At the Turn of the Road

PhotographerS.L. Alderman

CountryUnited States

MediumPhotogravure

PortfolioThe Vollgros Collection of Masterpieces of American Photographs

AtelierJ. Ellsworth Gross (Chicago), Photographic Printing Co.: P.F. Volland (Chicago)

Year1903

View Additional Information & Tags

Landscape, Paths, Trees

Dimensions

Image Dimensions: 18.6 x 23.6 cm tipped along upper margin
Support Dimensions: 27.8 x 35.4 cm


Sidney Love Alderman: 1860-1931


Sidney Love Alderman was born May 12, 1860, in Greensboro, and spent most of his life in that city. He was the son of Professor and Mrs. W. F. Alderman of Greensboro College. He received his education in the public schools of Greensboro. (Source: excerpt: ‪Greensboro Lodge No. 76, A.F. & A.M.‬: ‪A Historical Survey of One of North Carolina’s Outstanding Lodges‬, 1951)

 

Alderman began making pictures in his late teens in the 1870s.

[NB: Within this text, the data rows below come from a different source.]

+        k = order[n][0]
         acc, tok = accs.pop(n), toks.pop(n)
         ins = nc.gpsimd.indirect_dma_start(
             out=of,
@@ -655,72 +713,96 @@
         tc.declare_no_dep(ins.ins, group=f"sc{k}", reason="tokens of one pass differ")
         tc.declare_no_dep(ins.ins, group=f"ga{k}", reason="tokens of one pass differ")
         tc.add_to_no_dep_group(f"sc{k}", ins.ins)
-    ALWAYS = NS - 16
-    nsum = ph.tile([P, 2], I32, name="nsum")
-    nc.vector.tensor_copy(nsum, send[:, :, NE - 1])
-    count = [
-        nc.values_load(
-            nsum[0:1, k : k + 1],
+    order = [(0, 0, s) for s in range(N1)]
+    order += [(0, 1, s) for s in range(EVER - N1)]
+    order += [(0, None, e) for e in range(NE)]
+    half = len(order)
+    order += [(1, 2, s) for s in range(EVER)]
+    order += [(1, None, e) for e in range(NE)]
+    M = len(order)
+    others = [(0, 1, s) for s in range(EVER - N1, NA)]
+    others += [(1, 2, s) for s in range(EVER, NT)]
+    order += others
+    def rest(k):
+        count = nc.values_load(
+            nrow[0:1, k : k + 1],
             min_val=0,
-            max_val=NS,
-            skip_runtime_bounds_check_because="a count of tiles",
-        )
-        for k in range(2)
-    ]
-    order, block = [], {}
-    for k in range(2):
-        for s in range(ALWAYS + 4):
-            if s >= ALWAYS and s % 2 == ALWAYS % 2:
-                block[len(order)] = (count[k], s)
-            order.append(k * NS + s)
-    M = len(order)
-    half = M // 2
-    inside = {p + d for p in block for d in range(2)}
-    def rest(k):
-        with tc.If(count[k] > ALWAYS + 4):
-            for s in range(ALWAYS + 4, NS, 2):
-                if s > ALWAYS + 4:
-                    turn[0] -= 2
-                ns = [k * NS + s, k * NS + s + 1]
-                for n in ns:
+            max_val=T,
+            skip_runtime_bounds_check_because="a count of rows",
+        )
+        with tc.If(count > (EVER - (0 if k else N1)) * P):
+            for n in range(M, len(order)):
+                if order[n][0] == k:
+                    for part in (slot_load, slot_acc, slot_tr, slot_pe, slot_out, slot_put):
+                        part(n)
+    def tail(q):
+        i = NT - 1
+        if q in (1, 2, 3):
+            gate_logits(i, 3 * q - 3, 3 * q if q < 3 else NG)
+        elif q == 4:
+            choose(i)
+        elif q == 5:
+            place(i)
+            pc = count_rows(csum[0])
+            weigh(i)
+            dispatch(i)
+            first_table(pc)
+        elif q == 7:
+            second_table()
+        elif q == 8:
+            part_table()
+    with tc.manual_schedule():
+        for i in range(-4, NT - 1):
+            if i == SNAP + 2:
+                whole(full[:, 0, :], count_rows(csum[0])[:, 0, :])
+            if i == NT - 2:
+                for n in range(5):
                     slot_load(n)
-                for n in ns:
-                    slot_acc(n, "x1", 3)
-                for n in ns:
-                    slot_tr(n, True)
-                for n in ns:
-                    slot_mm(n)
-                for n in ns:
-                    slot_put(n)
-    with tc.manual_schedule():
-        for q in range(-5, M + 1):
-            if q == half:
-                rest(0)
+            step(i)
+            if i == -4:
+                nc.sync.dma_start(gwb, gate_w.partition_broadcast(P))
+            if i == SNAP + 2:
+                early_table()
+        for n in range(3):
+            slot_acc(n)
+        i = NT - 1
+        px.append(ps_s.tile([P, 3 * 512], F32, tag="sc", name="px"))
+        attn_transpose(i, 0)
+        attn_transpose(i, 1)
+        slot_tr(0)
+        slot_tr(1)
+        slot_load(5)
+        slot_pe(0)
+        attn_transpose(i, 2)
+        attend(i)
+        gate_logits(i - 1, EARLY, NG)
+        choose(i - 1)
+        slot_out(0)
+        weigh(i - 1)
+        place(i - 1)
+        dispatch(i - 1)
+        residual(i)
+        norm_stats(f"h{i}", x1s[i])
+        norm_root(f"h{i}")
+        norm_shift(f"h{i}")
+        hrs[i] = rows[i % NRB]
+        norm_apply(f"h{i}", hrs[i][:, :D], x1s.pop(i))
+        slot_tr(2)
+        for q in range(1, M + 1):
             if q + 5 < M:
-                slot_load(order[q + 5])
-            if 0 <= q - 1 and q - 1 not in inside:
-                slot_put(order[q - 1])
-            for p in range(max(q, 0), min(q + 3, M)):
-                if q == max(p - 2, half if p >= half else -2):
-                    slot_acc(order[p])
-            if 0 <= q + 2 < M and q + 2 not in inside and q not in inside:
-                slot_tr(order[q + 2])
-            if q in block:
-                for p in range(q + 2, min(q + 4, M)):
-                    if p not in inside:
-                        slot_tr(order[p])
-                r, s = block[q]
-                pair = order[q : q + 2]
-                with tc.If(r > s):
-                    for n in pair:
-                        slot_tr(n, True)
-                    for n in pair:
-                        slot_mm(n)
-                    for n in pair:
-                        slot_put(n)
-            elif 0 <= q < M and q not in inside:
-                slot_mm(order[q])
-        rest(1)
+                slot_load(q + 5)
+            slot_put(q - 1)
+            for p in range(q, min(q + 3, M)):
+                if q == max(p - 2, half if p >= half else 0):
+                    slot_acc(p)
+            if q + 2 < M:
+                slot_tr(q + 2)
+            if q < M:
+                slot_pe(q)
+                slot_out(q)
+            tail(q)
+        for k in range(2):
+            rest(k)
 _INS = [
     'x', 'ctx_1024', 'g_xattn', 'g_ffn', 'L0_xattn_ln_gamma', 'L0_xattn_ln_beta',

Over time he became a prominent and respected photographer in North Carolina and eventually opened the Alderman company in Greensboro c. 1898. The business later moved to High Point as a result of the town’s burgeoning furniture industry. Sidney’s grandson, Sid Gayle, joined the company in 1948 and pioneered new ways to photograph furniture, growing the business even more. The Alderman Company continues to operate to this day in High Point. (Source: State Archives of NC Photos online resource via Facebook)

 

Sidney L. Alderman (b.1860 d.1931), a pioneer of furniture photography, founded Alderman Studios in 1898 and was its president until 1931. One day, around the turn of the century, while watching a traveling furniture salesman struggle with a mule-drawn wagon filled with sample chairs and case goods, it occurred to him that if he photographed the pieces, the salesman would then be able to sell with little more than a saddlebag full of photographs.

Alderman’s formal education in photography consisted of one year as an understudy to Bachrach, the renowned photographer in New York City, in 1880-1881. In 1892, he opened a portrait studio in Greensboro, NC, which he later moved to High Point, to be nearer the furniture center.

Alderman Studios became one of the largest commercial still photography studios in the world, encompassing some 250,000 square feet. They pioneered 17 staging areas and a collection of accessories and architectural elements worthy of a museum. Individual windows, walls, fireplaces, and stairways were combined, torn down, and combined again to create unique settings for the perfect shots.

Sidney Alderman’s use of photography in selling furniture simplified and advanced the sale and marketing of furniture. The studio’s growth greatly contributed to the emergence of the home furnishing and textile industries in the Southeast.